MP
- In office 2009–2017
- Preceded by: Joseph Tsatsu Agbenu
- Succeeded by: Betty Nana Effua Krosby Mensah
- Constituency: Afram Plains North

Personal details
- Born: 23 November 1976
- Died: 14 October 2017 (aged 40) Accra
- Party: National Democratic Congress

= Emmanuel Aboagye Didieye =

Ghanaian politician (1976–2017)

Emmanuel Aboagye Didieye (23 November 1976 – 14 October 2017) was a medical doctor and a politician of the Republic of Ghana. He was a member of the 5th and 6th parliament of the 4th Republic of Ghana representing Bomasarefo Constituency in the Eastern Region of Ghana.

== Early life and education ==
He was born on 23 November 1976, and lived in Bomasarefo. He earned a degree from the Indian for-profit educational institution National Institute of Information Technology in 2004. He also had a Master in Public Administration Degree at Ghana Institute of Management and Public Administration in 2011.

== Political career ==
He was a member of the National Democratic Congress. Didieye was first elected into the parliament in the 2008 Ghanaian General Election, as a representative of Afram Plains North.

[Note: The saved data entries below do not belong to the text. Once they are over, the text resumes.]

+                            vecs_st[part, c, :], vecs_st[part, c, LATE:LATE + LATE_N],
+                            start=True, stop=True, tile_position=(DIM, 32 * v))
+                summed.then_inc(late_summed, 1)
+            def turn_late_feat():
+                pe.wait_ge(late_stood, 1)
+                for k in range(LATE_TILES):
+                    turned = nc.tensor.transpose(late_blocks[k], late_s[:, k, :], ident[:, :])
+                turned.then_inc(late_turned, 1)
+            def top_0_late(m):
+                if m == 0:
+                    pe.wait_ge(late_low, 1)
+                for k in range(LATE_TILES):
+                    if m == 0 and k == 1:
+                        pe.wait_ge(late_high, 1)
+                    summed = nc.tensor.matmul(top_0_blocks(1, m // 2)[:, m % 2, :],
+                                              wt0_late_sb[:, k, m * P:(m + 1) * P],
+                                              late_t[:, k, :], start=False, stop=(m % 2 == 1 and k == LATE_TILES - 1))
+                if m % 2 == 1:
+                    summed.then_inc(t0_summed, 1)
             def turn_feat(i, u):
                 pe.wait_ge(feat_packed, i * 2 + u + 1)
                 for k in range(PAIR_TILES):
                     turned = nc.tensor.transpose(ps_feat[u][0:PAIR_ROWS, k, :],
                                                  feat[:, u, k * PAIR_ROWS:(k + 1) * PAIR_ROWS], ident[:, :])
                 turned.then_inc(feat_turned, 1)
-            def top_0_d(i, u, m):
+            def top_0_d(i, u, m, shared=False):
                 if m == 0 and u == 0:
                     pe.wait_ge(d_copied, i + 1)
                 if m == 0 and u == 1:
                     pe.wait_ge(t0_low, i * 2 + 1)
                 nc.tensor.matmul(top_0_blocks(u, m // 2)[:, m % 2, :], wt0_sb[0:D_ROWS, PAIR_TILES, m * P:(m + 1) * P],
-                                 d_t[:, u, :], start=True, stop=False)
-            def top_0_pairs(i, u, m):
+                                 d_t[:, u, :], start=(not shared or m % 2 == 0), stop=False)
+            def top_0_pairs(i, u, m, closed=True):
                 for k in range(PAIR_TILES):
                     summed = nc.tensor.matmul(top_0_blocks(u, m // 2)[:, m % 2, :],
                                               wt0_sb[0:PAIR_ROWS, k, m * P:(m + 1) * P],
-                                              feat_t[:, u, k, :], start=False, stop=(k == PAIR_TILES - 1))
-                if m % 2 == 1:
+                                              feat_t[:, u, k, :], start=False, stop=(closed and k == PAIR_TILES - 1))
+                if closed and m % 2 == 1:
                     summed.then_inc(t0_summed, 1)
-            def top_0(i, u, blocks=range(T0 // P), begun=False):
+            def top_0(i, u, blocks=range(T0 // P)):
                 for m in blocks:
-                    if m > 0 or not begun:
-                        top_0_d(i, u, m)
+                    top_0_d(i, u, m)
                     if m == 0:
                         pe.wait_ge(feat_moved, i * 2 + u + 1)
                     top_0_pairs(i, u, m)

He won reelection in 2012, but lost a party primary in 2015 and was succeeded in office by Betty Nana Effua Krosby Mensah.

== Personal life ==
He was married with one child and was a Christian who worshipped in The True Faith Church.

== Death ==
He fell into a coma in October 2017, and was moved to Trust Hospital in Accra, where he died on 14 October 2017, aged 41.